Open Policy Agent With Kubernetes: Part 2

In my previous articles, we discussed what Policy-as-Code is, why we need it, and how to use the Open Policy Agent (OPA) tool. If you haven’t read the introduction yet, please take some time to read it first here. 

Following the OPA introduction, I started the first part of an OPA/Kubernetes integration tutorial, showing how to use OPA to enforce policies inside a Kubernetes cluster. Here’s the link to the first part of the tutorial.

Gatekeeper Introduction

The OPA Gatekeeper is a project under the OPA umbrella. Although I did not mention Gatekeeper in the previous tutorial, the technique I described there (using OPA with its sidecar kube-mgmt) is also referred to as Gatekeeper v1.0.

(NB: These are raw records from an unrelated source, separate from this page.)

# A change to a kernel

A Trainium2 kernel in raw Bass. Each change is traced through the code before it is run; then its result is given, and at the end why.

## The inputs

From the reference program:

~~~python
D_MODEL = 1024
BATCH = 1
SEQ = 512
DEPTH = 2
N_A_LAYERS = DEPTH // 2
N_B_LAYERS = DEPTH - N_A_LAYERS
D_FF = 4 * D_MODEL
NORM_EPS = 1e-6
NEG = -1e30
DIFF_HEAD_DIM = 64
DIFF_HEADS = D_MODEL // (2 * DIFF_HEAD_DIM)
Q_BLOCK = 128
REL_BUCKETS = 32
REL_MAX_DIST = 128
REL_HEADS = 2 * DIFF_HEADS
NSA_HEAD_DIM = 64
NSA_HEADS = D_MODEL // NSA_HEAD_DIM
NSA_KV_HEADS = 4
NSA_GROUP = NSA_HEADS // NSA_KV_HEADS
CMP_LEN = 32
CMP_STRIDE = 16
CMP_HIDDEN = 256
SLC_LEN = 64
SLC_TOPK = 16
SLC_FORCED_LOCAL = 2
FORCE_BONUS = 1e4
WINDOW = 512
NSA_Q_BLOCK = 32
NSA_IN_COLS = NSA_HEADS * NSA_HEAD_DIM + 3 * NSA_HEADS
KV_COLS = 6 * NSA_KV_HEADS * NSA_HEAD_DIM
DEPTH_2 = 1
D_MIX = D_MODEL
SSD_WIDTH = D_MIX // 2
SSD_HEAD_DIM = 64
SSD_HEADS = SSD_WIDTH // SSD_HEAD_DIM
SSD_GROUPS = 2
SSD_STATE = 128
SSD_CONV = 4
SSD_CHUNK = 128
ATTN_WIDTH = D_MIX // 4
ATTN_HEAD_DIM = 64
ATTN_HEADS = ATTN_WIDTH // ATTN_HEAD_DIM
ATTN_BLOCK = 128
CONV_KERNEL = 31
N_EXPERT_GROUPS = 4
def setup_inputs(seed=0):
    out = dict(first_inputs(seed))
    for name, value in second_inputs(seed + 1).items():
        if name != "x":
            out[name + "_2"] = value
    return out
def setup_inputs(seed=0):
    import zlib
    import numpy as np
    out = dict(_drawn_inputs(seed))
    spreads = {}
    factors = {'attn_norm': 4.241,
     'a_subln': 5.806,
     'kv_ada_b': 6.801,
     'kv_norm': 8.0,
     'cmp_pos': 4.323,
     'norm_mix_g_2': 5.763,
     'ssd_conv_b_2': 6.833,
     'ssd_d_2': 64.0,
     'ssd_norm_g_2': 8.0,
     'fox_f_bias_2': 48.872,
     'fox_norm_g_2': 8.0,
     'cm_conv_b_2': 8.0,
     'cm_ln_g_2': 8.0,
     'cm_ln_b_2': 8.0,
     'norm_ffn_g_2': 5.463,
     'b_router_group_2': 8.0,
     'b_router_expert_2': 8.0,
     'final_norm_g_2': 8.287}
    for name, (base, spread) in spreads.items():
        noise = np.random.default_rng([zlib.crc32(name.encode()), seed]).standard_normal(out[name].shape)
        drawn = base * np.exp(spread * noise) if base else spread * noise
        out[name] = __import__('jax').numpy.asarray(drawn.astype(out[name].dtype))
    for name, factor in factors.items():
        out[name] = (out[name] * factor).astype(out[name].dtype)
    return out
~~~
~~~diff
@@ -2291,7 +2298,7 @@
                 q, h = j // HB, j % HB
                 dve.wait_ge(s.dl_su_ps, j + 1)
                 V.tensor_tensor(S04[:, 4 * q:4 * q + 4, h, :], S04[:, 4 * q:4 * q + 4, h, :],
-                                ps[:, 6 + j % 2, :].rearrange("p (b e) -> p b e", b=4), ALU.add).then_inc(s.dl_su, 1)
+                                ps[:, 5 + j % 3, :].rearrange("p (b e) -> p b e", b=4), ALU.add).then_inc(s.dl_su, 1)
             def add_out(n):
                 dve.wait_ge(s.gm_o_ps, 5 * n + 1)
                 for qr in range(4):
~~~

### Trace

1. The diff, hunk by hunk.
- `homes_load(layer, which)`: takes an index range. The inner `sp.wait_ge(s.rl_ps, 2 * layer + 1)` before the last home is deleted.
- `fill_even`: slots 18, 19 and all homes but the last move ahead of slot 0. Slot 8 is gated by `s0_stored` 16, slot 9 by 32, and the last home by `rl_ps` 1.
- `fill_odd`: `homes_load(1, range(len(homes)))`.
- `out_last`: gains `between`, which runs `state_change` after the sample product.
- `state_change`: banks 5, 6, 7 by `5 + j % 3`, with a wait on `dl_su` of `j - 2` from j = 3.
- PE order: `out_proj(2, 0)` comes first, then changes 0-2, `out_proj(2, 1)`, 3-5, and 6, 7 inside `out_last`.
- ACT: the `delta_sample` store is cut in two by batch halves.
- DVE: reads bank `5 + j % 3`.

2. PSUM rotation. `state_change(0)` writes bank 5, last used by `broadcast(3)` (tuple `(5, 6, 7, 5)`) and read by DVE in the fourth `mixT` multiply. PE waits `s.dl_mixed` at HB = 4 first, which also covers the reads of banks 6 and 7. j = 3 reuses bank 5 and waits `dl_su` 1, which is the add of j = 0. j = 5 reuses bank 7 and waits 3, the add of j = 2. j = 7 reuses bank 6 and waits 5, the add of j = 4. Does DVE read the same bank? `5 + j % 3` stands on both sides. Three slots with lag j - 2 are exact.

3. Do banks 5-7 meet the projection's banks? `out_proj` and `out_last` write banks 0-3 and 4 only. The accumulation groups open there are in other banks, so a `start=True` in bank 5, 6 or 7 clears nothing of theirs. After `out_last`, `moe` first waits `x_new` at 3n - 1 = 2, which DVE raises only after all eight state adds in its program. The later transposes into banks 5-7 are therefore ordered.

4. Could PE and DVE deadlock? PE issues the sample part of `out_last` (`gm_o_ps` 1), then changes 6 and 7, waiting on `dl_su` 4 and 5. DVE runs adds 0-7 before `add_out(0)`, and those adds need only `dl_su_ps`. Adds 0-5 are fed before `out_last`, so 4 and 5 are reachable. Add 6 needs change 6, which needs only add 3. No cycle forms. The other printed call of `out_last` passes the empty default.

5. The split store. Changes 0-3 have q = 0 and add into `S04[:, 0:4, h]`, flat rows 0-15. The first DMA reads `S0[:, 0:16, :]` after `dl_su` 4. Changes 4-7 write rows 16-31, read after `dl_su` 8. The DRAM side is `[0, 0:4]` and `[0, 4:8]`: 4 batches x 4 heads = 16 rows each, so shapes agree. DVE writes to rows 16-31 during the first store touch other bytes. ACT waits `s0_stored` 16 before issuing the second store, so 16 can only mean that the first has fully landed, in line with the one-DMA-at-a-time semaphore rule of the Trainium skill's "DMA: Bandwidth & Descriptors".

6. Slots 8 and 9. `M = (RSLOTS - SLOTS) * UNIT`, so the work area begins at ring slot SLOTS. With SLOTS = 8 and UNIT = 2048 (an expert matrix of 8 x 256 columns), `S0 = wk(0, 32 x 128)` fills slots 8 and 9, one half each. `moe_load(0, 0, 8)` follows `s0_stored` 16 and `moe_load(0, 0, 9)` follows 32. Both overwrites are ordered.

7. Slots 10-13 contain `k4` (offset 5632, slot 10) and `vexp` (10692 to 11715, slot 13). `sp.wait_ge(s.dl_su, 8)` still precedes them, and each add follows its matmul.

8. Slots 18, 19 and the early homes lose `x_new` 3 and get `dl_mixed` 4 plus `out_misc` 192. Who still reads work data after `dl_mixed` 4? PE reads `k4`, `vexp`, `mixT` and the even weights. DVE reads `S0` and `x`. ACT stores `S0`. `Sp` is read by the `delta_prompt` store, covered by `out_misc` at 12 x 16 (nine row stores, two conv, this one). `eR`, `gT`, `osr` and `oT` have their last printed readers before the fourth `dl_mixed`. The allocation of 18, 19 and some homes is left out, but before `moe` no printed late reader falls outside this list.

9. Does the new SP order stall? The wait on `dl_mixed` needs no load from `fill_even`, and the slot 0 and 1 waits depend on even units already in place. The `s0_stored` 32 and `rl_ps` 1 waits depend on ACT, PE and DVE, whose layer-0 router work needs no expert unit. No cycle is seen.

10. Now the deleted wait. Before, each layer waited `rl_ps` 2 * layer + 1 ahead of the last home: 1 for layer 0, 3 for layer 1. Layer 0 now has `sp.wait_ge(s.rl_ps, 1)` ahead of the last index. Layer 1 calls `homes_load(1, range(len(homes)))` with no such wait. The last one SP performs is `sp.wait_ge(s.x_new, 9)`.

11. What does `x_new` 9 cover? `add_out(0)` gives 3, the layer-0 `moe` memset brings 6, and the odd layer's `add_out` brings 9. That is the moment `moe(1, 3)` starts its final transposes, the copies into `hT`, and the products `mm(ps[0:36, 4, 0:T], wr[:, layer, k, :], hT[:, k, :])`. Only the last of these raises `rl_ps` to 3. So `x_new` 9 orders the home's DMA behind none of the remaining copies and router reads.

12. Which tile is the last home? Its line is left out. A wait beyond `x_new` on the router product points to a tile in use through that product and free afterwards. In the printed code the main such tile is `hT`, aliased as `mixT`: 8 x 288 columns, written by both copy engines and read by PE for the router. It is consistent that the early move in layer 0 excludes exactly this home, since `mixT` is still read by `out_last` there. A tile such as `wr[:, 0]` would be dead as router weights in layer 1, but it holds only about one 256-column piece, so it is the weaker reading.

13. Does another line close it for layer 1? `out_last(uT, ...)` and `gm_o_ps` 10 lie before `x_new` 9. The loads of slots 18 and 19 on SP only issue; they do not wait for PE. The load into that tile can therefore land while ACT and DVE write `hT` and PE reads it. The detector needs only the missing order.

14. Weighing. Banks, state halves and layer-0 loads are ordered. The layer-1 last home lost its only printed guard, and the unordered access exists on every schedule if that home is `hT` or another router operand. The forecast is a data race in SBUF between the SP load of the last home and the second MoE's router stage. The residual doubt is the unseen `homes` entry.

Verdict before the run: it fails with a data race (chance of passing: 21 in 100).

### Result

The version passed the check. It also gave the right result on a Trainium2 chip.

Today, we will get familiar with Gatekeeper v3 (hereafter: just “Gatekeeper,” omitting the “v3” part), which builds a Kubernetes admission controller around the policy engine to integrate OPA and the Kubernetes API service.

CRD-Based Policies

Gatekeeper’s most significant value is the ability to configure OPA policies dynamically using Gatekeeper’s Custom Resource Definitions (CRDs). Custom resources are extensions of the Kubernetes API that allows for the customization of a Kubernetes installation.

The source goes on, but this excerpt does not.